RELEVANT TANGENT: The Maltese example, I think, might be a key for me to understanding my Lebowski love. I didn’t get the story in Huston’s movie right away, but I was instantly impressed with the camerawork, the pace, and the attitude of the lead. That Spade could be so emotionally removed as to almost gleefully have his dead partner’s name scraped from the door, or that nearly every move he makes is orchestrated with blatant self-interest, or that he would send the female lead – and our expectations for that storyline – up the river at the end of the movie, was a revelation to me. And that Spade does all these things inside Huston’s frame, so fluid and sure, made the movie entertaining and satisfying, even without, for me, being initially decipherable.
Likewise – and this is me repeating what others have said over and over – the Coens know their frame, and that’s my front door into liking this movie. The slide rule exactness of their images and the pitch purity of their dialogue make any Coen Brothers movie impossible for me to resist watching again. (Though Burn After Reading is testing this once more.) Lebowski offered me at least that much on first viewing, so I dove in a second time… and a third.
WHAT I LEARNED
It wasn’t until that third viewing that I started to see past the things I found so off-putting. Those bumps were still there, but something more was rising up from behind the bombast. I don’t want to overstate it (it’s still just The Big Lebowski), but I started to understand the chemistry among the three lead characters. More so than the plot – it meanders – and more so than the secondary characters – they are ultimately just incredibly well-drawn ornaments – and more so than the infectious lethargy – it’s infectious, but still lethargic – it’s the very rigidity of the disparate sides of the central triangle that give the movie its fundamental strength. (There, I overstated it anyway.)
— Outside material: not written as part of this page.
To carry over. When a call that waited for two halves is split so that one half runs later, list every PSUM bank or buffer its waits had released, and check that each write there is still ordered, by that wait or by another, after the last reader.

Meaning: Walter cannot stray from the belligerent ogre that he is; The Dude cannot stray from the cantankerous slug-abed that he is; and Donny cannot suddenly be “in his element”, without one of the basic tenants of the movie coming apart. And that is that friends are friends not because of their similarities – and not even because of the way they can “change” each other. Their similarities, a love for bowling in this case, can certainly bring them together. But what makes them friends is their willingness to remain together in the midst of a common, challenging goal – the search for the rug that dreams are made of – even while their weakest characteristics are at the fore throughout.
Finally, please don’t think I come back to the movie again and again because it reminds me of the perfect definition of friendship. No, I still come back because I love the Coen Brothers, because Jeff Bridges is awesome, and because it’s smartly funny. But recognizing the greatness of the film’s structure, and how all those beautifully rendered branches sprout from it, helps deepen the satisfaction of watching a guy take a crowbar to a Corvette.